● What needs to be done
Output only the lines from the start of the entries through the line holding "The t = 2 reduce, at". Each line must match the original exactly.

● Material to process
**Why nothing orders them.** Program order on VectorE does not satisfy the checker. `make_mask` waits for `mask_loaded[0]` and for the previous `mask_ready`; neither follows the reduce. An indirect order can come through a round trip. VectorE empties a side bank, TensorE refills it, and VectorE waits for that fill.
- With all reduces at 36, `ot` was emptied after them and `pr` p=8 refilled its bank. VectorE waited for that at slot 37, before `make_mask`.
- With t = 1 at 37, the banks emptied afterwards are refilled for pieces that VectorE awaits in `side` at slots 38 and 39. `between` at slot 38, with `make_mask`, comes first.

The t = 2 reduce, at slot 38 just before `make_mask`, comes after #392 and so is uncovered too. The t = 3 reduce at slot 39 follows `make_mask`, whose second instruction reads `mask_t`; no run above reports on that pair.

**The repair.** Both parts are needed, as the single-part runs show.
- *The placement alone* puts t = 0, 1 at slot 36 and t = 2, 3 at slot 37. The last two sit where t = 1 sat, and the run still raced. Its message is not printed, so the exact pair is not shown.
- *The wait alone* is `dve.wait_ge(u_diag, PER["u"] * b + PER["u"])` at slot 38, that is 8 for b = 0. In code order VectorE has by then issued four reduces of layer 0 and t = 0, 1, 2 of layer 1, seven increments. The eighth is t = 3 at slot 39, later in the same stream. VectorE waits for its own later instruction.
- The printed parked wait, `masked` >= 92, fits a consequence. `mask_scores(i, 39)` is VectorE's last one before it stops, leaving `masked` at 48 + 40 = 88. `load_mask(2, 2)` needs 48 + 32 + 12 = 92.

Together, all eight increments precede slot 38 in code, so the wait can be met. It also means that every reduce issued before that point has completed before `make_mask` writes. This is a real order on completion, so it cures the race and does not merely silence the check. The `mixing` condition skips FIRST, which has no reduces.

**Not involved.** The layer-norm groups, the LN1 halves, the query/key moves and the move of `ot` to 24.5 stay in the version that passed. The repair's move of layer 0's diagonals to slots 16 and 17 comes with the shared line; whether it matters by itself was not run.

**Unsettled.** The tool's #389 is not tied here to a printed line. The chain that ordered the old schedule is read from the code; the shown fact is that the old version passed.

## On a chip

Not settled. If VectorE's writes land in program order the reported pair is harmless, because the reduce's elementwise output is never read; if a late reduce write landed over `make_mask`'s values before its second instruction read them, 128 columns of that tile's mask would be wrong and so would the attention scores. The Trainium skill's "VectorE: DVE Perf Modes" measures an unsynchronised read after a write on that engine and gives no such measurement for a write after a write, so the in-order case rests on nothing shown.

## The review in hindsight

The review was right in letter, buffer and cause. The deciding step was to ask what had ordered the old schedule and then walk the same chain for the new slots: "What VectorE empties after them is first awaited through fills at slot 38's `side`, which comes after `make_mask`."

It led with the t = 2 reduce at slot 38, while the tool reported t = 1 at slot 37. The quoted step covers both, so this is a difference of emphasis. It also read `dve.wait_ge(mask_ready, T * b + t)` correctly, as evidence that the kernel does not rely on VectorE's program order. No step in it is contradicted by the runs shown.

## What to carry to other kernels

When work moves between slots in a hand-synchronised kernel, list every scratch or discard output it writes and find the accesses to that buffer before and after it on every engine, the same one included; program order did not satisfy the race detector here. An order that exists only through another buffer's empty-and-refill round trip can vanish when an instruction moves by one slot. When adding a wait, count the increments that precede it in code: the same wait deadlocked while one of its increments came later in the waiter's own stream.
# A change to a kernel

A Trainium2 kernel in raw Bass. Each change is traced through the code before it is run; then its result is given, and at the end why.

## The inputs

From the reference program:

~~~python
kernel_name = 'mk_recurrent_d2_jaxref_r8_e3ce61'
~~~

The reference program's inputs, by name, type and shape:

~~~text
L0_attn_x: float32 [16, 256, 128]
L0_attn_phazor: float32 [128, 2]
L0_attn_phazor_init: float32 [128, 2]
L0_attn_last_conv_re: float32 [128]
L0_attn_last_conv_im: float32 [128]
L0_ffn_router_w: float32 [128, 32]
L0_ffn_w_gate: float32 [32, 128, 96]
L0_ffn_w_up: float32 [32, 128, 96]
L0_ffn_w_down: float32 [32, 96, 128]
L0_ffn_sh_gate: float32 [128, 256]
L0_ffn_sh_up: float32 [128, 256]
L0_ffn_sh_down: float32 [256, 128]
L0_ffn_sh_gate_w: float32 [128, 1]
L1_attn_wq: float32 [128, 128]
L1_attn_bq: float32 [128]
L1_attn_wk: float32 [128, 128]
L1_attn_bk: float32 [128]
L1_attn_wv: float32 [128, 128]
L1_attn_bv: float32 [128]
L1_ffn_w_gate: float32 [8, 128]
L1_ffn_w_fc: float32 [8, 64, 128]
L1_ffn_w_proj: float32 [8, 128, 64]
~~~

● Written solution
**Why nothing orders them.** Program order on VectorE does not satisfy the checker. `make_mask` waits for `mask_loaded[0]` and for the previous `mask_ready`; neither follows the reduce. An indirect order can come through a round trip. VectorE empties a side bank, TensorE refills it, and VectorE waits for that fill.
- With all reduces at 36, `ot` was emptied after them and `pr` p=8 refilled its bank. VectorE waited for that at slot 37, before `make_mask`.
- With t = 1 at 37, the banks emptied afterwards are refilled for pieces that VectorE awaits in `side` at slots 38 and 39. `between` at slot 38, with `make_mask`, comes first.

The t = 2 reduce, at slot 38 just before `make_mask`, comes after #392 and so is uncovered too. The t = 3 reduce at slot 39 follows `make_mask`, whose second instruction reads `mask_t`; no run above reports on that pair.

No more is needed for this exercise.